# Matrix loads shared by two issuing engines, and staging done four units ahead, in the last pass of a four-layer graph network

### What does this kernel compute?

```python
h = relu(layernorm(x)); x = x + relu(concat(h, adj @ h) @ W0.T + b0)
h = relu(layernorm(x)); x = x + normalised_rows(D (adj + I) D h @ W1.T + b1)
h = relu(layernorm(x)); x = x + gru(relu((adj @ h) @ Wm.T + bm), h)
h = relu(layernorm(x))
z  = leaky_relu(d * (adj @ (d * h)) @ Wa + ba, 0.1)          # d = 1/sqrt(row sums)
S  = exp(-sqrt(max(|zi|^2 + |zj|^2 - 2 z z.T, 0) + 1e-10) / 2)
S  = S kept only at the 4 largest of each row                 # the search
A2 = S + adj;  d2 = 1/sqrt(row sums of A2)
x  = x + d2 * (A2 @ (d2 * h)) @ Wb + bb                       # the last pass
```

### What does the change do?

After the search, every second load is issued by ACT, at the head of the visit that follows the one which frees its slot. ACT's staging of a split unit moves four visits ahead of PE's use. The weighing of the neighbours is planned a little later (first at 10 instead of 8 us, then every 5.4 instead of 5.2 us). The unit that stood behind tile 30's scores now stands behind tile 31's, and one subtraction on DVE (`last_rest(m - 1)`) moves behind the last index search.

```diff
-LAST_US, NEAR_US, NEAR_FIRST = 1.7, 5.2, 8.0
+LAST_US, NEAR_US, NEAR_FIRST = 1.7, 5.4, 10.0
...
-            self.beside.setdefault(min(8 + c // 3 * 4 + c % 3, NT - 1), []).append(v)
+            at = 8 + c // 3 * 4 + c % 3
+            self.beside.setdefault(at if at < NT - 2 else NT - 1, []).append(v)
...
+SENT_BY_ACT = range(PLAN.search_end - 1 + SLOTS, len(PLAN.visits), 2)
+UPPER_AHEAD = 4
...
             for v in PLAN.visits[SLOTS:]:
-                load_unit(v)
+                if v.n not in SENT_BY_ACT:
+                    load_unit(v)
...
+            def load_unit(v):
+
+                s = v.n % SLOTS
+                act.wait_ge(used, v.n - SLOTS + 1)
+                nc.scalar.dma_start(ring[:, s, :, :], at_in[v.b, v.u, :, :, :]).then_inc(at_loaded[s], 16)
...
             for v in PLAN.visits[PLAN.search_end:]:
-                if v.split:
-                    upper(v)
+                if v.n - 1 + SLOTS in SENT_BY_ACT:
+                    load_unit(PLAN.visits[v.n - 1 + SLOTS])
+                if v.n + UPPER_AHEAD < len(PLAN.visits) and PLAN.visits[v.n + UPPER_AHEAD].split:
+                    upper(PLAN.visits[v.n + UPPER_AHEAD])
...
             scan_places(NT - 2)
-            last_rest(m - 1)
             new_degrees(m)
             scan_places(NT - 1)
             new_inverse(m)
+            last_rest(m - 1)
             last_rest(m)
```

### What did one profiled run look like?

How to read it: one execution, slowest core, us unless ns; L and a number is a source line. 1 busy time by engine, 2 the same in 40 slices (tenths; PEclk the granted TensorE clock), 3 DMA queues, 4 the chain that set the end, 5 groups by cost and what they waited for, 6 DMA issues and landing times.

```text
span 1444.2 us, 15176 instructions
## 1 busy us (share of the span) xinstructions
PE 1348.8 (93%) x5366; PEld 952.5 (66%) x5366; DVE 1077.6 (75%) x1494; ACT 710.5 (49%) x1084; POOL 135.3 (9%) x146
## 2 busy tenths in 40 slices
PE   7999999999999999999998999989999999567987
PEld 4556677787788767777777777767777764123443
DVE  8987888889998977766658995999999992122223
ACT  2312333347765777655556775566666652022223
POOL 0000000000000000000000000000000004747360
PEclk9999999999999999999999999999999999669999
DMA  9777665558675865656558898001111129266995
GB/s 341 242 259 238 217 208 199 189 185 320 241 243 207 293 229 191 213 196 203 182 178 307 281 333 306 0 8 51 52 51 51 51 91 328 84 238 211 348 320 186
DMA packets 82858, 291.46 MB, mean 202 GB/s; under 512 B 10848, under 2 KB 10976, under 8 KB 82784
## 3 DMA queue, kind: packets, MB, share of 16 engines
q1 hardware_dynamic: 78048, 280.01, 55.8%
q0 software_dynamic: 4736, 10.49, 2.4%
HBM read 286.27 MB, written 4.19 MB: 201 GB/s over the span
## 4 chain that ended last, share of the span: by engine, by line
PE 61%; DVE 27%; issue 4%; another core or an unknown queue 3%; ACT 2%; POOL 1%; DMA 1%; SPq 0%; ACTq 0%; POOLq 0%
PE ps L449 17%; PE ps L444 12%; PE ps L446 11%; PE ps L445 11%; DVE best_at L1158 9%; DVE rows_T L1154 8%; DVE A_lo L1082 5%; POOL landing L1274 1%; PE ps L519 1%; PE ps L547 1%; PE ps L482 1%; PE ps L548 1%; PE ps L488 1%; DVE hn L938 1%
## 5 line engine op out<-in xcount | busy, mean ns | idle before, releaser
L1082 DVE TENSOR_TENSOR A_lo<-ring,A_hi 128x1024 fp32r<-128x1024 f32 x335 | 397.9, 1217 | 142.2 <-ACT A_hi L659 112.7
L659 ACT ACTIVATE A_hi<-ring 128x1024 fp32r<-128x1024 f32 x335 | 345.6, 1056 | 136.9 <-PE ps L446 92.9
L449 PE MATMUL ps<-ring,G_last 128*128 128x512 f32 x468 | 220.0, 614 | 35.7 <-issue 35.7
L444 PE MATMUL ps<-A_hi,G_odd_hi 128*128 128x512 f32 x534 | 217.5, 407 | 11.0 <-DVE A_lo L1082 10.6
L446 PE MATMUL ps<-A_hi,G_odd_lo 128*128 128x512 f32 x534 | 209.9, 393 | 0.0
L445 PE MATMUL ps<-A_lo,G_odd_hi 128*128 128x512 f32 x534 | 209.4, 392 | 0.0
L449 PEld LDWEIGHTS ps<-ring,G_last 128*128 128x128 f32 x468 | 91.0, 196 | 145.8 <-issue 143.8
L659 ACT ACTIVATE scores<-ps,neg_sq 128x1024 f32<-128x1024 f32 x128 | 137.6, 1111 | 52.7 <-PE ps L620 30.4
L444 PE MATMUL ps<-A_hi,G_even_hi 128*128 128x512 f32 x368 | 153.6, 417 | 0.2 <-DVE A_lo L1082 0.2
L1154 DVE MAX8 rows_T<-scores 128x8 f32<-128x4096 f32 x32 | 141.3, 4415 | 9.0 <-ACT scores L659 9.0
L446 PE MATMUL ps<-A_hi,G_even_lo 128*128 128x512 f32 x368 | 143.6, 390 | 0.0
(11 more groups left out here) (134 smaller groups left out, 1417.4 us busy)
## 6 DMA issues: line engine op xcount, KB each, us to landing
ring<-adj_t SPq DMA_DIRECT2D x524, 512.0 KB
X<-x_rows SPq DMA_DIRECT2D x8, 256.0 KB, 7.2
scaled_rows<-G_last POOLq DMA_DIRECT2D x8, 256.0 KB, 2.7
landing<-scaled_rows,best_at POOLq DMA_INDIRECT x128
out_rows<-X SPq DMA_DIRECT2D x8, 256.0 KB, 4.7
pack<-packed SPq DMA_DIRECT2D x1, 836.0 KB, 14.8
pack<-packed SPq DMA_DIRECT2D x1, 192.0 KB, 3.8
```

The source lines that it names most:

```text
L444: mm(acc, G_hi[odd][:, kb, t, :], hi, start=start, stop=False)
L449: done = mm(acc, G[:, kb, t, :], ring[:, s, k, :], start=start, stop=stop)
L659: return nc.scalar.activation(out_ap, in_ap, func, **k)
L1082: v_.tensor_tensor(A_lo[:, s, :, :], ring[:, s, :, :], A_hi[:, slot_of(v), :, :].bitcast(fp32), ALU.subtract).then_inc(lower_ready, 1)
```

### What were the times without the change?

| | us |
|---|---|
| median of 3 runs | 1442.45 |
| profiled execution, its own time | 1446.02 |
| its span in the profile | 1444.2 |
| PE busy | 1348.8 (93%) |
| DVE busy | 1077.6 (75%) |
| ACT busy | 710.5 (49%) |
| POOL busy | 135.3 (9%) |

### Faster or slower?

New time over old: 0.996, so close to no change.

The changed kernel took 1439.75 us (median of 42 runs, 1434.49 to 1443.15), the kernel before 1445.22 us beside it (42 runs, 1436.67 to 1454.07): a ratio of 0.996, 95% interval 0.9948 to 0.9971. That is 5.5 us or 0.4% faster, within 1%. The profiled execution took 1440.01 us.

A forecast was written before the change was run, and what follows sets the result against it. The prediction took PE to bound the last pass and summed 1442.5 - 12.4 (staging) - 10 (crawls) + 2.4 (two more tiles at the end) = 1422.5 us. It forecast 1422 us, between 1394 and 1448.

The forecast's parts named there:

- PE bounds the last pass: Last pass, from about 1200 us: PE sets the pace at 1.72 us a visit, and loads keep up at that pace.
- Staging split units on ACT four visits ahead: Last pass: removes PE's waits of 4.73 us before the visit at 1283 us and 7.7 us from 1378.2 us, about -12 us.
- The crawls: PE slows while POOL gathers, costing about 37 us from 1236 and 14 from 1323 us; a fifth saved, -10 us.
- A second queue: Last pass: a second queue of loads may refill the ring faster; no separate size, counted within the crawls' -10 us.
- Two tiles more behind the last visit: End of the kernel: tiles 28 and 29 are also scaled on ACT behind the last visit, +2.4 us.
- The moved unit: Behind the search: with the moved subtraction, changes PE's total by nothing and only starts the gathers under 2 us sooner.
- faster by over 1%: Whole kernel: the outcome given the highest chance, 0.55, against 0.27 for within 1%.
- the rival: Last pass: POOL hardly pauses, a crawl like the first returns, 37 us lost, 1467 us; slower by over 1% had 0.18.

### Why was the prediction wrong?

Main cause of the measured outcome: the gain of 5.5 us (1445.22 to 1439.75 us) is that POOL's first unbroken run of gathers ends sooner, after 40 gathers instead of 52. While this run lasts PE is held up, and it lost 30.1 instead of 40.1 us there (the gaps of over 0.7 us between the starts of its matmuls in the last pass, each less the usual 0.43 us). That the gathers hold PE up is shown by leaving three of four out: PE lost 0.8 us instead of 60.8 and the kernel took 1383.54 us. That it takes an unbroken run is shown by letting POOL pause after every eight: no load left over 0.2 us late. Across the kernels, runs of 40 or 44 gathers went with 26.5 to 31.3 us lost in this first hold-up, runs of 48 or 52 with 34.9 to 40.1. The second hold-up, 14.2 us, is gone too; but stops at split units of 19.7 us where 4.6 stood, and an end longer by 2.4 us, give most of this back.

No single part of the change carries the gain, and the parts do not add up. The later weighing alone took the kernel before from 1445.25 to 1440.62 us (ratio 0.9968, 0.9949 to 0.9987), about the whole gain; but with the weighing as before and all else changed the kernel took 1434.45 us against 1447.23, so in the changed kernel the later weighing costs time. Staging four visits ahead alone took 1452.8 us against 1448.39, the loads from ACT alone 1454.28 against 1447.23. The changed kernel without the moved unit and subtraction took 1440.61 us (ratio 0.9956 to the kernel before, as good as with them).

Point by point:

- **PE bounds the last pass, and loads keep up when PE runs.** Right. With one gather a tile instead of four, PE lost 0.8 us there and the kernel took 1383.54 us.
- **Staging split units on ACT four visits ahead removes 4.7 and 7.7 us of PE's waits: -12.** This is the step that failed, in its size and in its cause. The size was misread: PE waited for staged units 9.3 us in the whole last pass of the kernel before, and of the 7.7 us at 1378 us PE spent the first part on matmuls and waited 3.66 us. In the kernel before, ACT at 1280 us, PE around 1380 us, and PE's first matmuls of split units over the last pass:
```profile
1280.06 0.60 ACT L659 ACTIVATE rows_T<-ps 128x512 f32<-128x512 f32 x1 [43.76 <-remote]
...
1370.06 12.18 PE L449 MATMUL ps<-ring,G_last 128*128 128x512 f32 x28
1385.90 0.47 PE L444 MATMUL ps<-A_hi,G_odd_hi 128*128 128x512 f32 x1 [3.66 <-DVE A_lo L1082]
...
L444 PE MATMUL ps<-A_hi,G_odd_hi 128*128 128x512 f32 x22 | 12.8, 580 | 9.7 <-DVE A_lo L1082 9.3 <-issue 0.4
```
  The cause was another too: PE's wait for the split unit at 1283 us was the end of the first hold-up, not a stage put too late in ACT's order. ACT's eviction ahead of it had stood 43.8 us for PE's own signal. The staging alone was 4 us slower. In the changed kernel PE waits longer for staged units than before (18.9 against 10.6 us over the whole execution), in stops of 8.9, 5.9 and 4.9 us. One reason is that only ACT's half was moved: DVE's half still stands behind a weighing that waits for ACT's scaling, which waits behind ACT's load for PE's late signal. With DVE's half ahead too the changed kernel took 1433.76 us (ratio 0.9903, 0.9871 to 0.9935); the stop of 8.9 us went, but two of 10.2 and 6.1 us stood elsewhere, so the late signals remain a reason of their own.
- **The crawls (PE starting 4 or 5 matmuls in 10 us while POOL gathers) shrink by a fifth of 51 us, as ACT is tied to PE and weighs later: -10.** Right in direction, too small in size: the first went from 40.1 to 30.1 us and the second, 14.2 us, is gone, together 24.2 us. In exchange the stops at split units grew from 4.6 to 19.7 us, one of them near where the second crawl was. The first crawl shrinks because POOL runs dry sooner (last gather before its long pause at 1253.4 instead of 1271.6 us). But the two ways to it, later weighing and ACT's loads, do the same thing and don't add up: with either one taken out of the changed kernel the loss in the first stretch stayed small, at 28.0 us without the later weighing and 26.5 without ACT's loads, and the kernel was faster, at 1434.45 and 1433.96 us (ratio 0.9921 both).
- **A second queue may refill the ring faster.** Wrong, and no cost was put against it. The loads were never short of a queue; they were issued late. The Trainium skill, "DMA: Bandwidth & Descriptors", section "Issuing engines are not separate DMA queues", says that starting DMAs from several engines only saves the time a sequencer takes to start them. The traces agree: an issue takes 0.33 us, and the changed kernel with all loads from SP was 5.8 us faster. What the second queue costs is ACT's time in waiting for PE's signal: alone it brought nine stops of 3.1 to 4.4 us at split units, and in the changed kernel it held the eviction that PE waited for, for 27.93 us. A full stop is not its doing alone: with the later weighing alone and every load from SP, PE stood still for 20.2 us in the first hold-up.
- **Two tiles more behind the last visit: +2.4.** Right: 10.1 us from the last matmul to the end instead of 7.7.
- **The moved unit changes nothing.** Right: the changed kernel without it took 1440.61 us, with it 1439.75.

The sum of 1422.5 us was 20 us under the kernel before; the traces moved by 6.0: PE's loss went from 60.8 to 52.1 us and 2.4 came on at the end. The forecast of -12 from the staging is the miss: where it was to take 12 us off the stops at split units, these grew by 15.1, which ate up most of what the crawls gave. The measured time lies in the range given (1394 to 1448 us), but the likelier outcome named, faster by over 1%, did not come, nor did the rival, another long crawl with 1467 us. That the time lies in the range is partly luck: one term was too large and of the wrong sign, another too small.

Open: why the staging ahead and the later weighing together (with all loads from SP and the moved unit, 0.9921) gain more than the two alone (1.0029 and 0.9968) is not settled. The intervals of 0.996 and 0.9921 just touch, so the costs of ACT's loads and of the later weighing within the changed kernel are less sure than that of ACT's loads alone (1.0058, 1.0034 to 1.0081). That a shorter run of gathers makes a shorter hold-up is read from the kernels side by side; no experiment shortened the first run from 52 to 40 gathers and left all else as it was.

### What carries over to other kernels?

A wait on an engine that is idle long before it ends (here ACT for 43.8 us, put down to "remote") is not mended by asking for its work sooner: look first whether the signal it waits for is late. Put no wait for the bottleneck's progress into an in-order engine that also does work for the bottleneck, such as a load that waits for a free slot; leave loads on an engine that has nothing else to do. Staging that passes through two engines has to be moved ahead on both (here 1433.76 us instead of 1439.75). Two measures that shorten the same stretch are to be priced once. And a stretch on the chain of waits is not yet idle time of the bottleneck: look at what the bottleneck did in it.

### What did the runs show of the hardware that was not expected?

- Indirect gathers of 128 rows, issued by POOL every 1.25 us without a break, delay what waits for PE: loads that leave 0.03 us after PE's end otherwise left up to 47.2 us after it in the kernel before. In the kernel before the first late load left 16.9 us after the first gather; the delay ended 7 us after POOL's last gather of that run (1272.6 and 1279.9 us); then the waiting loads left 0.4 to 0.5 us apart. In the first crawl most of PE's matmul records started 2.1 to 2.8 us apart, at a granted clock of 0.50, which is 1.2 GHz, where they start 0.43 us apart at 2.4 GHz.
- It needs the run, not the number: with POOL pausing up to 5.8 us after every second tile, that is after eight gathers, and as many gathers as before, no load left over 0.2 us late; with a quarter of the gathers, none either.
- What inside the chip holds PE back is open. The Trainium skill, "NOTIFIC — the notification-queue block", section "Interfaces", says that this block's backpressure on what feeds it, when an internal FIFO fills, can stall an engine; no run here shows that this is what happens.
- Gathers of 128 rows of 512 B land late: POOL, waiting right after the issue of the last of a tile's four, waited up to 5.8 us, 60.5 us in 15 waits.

--------------------------------------------------

Task to complete:
Which lines above include the word "mean"? Pick them out and copy them.

Result for this task:
DMA packets 82858, 291.46 MB, mean 202 GB/s; under 512 B 10848, under 2 KB 10976, under 8 KB 82784
## 5 line engine op out<-in xcount | busy, mean ns | idle before, releaser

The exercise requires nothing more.